* _TASK DESCRIPTION_
In the data, find each line where the word "removes" appears and list that line.

*** Opening DATASET ***

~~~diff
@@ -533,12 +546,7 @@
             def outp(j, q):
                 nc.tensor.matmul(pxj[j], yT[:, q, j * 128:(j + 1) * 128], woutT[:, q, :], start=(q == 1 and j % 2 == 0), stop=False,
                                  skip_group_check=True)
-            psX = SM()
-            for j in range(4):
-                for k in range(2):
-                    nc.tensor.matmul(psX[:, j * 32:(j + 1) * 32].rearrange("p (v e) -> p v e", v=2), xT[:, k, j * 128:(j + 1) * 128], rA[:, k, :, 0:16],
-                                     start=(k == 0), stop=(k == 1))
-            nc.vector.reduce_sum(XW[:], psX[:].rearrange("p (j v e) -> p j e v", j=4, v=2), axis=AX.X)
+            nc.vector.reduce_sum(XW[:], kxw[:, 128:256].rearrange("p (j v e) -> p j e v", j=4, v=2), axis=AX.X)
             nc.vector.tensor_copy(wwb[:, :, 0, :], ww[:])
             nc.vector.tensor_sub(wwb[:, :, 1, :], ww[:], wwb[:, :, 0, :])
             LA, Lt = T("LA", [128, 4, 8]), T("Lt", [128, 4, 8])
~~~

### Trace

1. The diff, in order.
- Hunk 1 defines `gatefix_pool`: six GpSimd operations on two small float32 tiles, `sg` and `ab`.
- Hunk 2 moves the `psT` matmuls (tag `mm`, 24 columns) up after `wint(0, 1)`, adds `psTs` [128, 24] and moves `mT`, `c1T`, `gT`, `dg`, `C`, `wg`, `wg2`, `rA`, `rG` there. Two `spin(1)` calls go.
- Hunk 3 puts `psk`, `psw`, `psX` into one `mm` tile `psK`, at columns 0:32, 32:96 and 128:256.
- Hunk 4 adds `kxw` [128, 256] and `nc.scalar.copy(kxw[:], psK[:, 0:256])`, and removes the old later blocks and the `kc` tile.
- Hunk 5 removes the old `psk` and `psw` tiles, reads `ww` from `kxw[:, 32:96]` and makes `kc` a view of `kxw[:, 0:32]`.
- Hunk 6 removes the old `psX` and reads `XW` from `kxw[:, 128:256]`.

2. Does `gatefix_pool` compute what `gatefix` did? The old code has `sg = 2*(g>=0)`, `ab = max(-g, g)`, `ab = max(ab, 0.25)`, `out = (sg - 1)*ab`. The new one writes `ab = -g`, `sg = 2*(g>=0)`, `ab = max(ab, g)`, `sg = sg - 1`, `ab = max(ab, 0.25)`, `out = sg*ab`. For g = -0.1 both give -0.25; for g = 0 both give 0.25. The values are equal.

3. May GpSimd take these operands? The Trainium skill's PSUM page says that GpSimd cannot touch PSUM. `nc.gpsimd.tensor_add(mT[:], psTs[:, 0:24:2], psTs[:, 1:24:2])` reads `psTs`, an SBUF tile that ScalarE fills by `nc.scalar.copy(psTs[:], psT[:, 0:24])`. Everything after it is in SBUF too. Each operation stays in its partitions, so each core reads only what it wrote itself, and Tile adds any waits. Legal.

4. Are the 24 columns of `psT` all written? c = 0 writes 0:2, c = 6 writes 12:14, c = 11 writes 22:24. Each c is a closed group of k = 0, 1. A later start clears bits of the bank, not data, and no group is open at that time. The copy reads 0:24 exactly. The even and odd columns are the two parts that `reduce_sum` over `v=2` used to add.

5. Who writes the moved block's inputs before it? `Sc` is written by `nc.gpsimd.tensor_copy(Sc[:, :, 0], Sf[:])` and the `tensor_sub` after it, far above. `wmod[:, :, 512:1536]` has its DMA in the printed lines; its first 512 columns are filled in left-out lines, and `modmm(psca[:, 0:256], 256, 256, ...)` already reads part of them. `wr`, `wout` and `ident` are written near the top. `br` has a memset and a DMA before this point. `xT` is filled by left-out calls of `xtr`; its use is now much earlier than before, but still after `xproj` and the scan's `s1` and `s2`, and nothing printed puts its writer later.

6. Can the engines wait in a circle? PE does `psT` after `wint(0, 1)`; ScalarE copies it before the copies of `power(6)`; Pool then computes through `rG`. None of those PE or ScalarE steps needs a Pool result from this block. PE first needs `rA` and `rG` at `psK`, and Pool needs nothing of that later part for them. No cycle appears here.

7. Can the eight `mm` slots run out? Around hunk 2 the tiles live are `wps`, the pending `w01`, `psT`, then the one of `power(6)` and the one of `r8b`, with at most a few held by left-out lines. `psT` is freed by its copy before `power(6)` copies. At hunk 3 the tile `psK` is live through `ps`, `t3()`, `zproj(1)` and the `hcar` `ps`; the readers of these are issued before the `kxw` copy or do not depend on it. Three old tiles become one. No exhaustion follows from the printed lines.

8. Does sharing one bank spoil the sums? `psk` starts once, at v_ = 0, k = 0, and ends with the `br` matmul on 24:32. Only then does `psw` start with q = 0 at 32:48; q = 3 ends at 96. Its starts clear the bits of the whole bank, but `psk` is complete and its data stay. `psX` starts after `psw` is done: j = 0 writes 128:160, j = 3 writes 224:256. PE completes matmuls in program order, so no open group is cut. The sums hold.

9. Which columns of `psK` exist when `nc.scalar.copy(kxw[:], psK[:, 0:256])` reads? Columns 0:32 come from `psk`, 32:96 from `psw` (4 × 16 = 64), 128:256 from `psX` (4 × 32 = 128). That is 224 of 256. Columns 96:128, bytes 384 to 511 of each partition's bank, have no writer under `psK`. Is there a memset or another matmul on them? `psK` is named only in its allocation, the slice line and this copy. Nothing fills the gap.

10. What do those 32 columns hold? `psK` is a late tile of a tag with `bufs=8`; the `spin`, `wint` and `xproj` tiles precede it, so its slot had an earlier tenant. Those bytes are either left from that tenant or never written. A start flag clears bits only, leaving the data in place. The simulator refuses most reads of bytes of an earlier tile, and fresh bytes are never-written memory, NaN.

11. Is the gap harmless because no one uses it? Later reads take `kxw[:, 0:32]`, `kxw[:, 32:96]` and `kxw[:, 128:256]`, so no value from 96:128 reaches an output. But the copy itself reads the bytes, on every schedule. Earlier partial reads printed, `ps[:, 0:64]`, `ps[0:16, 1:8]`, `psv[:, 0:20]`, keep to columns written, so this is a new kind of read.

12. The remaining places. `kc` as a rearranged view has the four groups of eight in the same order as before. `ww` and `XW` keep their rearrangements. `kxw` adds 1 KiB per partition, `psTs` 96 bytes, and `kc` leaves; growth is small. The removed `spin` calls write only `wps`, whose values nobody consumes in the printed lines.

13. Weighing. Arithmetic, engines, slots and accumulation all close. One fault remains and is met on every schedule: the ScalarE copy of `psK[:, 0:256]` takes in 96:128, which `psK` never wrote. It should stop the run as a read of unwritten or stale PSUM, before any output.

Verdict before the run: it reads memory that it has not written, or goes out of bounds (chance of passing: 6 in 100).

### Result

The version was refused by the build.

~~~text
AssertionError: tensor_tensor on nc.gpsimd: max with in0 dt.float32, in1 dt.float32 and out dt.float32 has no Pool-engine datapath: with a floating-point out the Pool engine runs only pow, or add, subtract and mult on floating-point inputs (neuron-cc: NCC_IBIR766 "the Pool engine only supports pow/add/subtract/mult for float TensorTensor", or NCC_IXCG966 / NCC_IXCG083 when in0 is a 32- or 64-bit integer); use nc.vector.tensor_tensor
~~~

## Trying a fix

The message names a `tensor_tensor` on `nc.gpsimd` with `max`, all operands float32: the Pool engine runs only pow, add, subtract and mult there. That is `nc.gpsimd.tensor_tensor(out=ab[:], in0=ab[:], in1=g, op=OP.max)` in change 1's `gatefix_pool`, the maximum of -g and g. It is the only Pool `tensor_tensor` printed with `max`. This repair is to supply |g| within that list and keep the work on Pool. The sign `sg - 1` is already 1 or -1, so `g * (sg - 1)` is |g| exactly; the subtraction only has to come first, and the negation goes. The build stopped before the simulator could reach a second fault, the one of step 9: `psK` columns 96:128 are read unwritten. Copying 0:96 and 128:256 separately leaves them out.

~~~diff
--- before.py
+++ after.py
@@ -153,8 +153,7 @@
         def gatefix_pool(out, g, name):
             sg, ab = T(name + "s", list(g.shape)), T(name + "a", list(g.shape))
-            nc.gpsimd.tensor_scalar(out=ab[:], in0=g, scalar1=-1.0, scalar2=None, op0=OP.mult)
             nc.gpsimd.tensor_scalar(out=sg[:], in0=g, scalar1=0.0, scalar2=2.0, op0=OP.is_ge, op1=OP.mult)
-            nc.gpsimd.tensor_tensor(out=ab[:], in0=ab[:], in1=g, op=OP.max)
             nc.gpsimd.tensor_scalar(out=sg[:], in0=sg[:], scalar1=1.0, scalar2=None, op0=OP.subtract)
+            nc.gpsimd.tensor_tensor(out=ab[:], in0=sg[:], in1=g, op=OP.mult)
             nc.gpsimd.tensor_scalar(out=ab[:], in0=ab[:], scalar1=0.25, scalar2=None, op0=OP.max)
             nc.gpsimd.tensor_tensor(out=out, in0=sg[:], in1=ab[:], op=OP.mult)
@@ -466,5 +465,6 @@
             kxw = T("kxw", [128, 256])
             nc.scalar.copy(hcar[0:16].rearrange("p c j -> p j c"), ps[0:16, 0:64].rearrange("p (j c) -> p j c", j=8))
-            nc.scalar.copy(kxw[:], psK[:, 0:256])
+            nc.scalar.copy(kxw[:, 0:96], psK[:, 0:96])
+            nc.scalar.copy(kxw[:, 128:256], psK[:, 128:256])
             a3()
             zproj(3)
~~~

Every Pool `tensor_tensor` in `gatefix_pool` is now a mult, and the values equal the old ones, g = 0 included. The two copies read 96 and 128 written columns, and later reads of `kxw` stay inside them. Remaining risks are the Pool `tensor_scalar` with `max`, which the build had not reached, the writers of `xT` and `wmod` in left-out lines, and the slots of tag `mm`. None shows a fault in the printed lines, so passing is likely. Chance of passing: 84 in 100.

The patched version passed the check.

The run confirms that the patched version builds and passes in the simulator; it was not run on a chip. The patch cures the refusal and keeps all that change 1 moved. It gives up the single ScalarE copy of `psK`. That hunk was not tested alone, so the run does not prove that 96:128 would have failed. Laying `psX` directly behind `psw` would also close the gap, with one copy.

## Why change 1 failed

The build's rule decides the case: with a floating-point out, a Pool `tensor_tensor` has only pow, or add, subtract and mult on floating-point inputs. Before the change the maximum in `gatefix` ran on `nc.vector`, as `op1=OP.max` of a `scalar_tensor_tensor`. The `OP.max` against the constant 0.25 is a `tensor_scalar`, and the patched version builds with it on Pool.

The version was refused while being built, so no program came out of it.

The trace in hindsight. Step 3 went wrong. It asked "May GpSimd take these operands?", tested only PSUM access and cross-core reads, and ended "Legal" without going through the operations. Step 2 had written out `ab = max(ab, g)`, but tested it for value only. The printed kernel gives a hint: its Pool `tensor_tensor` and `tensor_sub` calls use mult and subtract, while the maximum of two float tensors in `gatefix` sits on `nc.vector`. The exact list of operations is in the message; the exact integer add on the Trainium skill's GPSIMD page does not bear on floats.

*** Closing DATASET ***

* _ANSWER TO THIS PROBLEM_
- Hunk 4 adds `kxw` [128, 256] and `nc.scalar.copy(kxw[:], psK[:, 0:256])`, and removes the old later blocks and the `kc` tile.
- Hunk 5 removes the old `psk` and `psw` tiles, reads `ww` from `kxw[:, 32:96]` and makes `kc` a view of `kxw[:, 0:32]`.
- Hunk 6 removes the old `psX` and reads `XW` from `kxw[:, 128:256]`.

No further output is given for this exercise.